Spring Security with Springdoc OpenAPI
So you have added Springdoc to your Spring Boot service and everything is working beautifully until you add Spring Security. Suddenly your Swagger UI returns a 401 and you are left wondering whether the problem is your security configuration, your custom error handling, or something else entirely.
I spent a frustrating afternoon on this. The fix is straightforward once you know where to look, but getting there was not.
The problem
Springdoc serves its API documentation from a handful of endpoints:
/swagger-ui/**and/swagger-ui.htmlfor the interactive UI/v3/api-docs/**for the OpenAPI spec itself
Spring Security blocks everything by default. If you have not explicitly permitted these paths, Swagger is locked out alongside everything else. Correct behaviour from Security's perspective; annoying from yours.
Permitting the Swagger endpoints
The fix lives in your SecurityFilterChain. Whitelist the Swagger paths and keep everything else authenticated:
@Configuration
@EnableWebSecurity
public class SecurityConfiguration {
@Bean
public SecurityFilterChain filterChain(HttpSecurity http) throws Exception {
http
.csrf(AbstractHttpConfigurer::disable)
.authorizeHttpRequests(authz -> authz
.requestMatchers("/swagger-ui/**", "/v3/api-docs/**", "/swagger-ui.html").permitAll()
.anyRequest().authenticated()
);
return http.build();
}
}A note on CSRF: disabling it entirely is fine for a dev or test environment, but think carefully before doing this in production. If your Swagger UI is not exposed in production (and it probably should not be), the point is moot.

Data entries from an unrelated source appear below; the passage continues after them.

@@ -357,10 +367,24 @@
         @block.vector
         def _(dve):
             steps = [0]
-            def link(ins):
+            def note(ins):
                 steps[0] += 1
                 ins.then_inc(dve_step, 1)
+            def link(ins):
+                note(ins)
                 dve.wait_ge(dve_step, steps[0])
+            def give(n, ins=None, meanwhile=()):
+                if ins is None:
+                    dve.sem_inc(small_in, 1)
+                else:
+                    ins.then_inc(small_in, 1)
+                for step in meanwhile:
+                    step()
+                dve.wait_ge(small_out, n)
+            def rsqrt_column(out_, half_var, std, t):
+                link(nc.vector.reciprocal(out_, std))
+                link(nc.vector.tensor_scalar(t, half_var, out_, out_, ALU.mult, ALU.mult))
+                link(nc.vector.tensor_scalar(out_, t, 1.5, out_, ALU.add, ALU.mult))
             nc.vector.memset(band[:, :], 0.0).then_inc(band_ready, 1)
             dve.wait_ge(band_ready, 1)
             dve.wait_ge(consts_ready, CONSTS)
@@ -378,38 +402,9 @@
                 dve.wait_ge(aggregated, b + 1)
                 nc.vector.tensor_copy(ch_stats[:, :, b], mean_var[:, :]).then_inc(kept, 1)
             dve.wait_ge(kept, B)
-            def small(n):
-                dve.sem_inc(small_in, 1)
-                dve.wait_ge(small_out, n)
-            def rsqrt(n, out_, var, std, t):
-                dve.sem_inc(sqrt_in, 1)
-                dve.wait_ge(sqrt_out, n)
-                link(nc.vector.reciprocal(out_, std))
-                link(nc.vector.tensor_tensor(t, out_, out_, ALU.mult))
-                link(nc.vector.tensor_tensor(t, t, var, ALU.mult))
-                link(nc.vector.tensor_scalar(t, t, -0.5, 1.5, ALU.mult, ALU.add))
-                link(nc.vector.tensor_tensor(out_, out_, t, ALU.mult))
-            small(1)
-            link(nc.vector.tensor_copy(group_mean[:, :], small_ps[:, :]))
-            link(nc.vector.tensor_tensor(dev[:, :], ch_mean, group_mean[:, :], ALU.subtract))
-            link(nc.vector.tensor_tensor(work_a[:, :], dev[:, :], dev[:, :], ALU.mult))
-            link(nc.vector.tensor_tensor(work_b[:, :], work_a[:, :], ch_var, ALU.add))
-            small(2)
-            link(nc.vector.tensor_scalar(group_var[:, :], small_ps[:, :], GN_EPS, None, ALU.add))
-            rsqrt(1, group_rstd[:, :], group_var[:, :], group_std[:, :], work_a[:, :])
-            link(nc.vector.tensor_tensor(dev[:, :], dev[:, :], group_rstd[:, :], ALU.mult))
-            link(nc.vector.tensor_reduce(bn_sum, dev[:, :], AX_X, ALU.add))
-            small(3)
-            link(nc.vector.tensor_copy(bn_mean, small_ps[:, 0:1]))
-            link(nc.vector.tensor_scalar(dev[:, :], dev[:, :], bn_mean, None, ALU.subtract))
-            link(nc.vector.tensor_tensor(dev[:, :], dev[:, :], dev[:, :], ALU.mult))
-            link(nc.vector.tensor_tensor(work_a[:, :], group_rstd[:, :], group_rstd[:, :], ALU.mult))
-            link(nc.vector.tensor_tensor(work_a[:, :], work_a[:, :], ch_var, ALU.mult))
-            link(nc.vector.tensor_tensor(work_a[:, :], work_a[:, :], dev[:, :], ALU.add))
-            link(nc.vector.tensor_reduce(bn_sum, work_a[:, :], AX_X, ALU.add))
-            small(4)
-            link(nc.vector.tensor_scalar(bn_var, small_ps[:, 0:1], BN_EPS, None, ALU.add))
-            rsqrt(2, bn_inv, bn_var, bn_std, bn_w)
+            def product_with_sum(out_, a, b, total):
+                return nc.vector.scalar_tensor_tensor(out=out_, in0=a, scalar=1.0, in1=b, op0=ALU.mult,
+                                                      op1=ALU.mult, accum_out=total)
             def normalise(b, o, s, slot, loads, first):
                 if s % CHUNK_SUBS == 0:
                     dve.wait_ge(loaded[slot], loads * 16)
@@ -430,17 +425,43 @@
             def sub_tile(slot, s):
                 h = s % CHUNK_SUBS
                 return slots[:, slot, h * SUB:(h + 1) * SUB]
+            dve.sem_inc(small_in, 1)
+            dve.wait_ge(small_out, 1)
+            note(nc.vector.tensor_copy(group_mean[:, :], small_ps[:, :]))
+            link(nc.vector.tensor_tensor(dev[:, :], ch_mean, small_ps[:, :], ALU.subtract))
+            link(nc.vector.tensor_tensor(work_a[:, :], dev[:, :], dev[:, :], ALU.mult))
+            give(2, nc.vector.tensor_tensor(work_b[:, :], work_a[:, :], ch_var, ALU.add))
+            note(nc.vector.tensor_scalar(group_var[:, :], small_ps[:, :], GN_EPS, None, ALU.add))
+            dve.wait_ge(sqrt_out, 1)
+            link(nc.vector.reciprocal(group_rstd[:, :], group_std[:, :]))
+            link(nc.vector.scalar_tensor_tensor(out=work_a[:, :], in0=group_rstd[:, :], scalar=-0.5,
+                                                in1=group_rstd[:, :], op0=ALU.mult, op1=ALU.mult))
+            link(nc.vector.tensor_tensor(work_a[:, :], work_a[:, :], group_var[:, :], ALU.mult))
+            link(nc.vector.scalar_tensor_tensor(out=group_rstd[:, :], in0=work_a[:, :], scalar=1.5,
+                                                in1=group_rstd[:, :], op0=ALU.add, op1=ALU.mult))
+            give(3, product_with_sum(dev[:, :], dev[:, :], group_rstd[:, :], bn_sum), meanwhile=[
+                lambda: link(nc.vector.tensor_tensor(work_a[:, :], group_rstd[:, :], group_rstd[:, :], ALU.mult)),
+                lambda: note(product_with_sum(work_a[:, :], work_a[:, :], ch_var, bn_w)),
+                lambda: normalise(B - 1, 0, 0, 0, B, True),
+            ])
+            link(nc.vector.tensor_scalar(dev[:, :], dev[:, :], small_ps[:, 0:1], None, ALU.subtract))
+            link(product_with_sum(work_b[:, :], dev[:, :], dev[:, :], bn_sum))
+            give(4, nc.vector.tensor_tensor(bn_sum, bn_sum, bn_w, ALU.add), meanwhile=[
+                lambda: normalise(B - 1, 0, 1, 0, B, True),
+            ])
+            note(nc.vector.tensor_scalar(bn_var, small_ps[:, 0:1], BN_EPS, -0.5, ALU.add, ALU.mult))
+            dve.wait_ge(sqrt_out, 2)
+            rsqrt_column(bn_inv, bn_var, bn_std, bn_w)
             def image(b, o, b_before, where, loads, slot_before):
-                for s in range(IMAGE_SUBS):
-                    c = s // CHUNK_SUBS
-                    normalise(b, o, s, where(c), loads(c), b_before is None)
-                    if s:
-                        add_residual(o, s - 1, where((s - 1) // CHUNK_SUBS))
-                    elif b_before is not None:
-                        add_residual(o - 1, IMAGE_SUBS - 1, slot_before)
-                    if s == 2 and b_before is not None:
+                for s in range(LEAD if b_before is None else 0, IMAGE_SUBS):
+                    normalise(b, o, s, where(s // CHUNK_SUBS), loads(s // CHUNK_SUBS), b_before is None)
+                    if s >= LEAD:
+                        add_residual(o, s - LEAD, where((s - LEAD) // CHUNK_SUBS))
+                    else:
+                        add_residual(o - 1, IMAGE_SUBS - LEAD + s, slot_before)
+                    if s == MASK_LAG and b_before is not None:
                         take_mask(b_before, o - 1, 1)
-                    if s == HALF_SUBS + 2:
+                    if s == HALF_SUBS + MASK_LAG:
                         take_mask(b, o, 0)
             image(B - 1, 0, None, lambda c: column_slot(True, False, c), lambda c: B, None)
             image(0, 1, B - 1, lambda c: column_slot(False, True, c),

Custom error handling gets in the way
This is the bit that caught me out. If you have overridden AuthenticationEntryPoint (or implemented a custom ErrorController), your error handling logic might intercept Swagger requests before they reach the permit rules. The symptom is Swagger returning your application's custom error response instead of the expected UI.
The workaround is to check the request path and skip your custom logic for Swagger endpoints:
private boolean isSwaggerRequest(HttpServletRequest request) {
var uri = request.getRequestURI();
return uri.startsWith("/swagger-ui") || uri.startsWith("/v3/api-docs");
}
@Override
public void commence(HttpServletRequest request, HttpServletResponse response,
AuthenticationException authException) throws IOException {
if (isSwaggerRequest(request)) {
response.sendError(HttpServletResponse.SC_UNAUTHORIZED, "Unauthorized");
return;
}
// your custom error logic here
}It is not elegant (a path-matching guard in your authentication entry point feels wrong), but the alternative is Swagger silently returning your custom 403 page and you spending another hour staring at the network tab.
CORS (if you need it)
If your Swagger UI runs on a different origin from your API (common when testing locally against a deployed backend), you will need CORS configuration too:
@Bean
public CorsConfigurationSource corsConfigurationSource() {
var configuration = new CorsConfiguration();
configuration.setAllowedOrigins(List.of("http://localhost:3000"));
configuration.setAllowedMethods(List.of("GET", "POST", "PUT", "DELETE", "OPTIONS"));
configuration.setAllowedHeaders(List.of("Authorization", "Content-Type", "Accept"));
var source = new UrlBasedCorsConfigurationSource();
source.registerCorsConfiguration("/**", configuration);
return source;
}Do not use * for allowed origins in production. Specify the origins you actually need.
Verifying the setup
Start the application and navigate to http://localhost:8080/swagger-ui.html. If it loads, you are done. If it does not, check three things:
- Do your
requestMatcherspaths match the actual Swagger endpoints? (Springdoc versions differ; check yours.) - Is a custom error handler intercepting the request before the security filter chain gets to it?
- If the UI loads but the API spec fails to fetch, it is probably CORS.
That third one is the most irritating to debug because the Swagger UI shows a generic "Failed to load" with no hint that CORS is the cause. Check the browser's network tab; the blocked preflight request will be obvious.
What I would do differently
If I were setting this up again, I would put the Swagger path constants in a shared class rather than duplicating the strings across SecurityFilterChain, AuthenticationEntryPoint, and wherever else they accumulate. Three places to update when Springdoc changes a default path is two places too many.